* [What is expected]: I need the number of lines in the listing below that include the string "banks", and only that number.

* * * *

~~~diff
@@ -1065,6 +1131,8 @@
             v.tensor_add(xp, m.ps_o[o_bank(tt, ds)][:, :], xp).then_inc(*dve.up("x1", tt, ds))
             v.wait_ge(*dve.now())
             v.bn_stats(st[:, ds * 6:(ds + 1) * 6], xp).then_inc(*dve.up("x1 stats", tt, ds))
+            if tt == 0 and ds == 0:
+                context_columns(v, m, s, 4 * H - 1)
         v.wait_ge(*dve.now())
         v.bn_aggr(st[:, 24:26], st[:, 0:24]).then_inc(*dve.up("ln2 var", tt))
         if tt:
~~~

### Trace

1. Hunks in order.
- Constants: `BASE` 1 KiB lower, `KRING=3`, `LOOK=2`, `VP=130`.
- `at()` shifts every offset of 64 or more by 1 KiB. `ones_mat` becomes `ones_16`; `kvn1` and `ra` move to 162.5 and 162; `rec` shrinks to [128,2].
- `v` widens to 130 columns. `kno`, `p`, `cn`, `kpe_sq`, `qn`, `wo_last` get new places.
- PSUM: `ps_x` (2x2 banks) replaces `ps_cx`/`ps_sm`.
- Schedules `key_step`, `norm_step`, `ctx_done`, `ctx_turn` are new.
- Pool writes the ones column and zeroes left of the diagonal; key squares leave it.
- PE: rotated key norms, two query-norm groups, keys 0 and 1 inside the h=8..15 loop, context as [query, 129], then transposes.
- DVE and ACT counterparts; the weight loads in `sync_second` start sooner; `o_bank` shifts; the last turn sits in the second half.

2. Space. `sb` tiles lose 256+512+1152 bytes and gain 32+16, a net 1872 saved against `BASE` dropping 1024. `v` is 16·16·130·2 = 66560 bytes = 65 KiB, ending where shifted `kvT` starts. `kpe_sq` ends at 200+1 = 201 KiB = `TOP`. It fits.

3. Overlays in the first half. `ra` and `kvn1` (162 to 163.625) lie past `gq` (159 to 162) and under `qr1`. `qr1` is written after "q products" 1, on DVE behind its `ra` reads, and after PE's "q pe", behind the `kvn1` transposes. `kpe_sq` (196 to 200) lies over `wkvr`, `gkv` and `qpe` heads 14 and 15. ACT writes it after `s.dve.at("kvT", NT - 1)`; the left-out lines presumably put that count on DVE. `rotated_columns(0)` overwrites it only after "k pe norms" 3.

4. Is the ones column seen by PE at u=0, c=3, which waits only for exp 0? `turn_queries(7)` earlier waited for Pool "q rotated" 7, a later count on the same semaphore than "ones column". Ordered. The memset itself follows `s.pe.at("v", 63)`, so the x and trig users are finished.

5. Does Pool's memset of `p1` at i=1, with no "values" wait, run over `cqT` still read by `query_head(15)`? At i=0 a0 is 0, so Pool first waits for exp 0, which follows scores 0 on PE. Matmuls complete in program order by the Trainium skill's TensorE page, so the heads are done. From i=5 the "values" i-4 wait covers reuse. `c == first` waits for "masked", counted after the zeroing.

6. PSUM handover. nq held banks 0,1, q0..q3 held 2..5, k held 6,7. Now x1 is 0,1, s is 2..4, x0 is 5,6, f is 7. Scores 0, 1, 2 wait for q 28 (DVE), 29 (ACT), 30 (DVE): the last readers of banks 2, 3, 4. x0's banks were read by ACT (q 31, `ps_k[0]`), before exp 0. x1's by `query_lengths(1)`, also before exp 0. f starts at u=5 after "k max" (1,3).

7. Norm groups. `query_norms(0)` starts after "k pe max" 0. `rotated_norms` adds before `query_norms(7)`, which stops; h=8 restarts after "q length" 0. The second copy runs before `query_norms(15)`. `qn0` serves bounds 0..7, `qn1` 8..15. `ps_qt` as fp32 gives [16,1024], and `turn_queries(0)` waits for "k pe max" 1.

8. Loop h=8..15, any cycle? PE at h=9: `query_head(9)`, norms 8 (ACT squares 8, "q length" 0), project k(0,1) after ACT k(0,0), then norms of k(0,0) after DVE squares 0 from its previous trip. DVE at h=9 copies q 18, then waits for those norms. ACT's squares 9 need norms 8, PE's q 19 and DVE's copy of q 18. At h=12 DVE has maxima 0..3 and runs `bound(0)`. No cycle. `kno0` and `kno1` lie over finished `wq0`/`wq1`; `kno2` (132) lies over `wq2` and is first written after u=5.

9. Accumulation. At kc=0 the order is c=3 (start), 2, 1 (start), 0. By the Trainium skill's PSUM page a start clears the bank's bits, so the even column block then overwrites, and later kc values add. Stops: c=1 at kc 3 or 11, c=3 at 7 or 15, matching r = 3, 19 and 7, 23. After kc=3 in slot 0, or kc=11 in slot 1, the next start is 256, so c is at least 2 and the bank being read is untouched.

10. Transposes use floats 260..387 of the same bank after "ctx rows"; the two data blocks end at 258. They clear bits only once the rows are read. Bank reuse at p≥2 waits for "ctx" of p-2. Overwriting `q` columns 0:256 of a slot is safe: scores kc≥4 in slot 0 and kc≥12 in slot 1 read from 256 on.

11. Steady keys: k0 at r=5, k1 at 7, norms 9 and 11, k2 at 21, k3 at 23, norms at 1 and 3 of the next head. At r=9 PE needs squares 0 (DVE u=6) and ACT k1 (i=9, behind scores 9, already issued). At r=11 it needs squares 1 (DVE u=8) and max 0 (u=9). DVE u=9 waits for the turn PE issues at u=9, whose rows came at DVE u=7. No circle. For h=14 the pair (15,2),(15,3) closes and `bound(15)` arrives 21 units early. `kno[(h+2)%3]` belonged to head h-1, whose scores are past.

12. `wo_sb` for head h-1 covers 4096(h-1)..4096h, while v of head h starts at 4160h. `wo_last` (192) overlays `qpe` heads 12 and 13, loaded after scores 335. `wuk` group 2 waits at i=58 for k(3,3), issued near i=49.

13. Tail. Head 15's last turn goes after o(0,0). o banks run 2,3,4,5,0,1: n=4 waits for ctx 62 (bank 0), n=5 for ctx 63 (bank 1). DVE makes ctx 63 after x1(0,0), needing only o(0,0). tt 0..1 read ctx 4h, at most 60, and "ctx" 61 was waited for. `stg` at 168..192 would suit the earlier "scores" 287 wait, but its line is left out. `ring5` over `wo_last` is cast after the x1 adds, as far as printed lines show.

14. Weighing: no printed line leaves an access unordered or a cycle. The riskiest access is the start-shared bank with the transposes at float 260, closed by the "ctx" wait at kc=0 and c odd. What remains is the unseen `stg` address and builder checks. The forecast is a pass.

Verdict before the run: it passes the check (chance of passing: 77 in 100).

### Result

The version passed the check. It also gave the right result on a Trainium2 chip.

* * * *

* [Result]: 3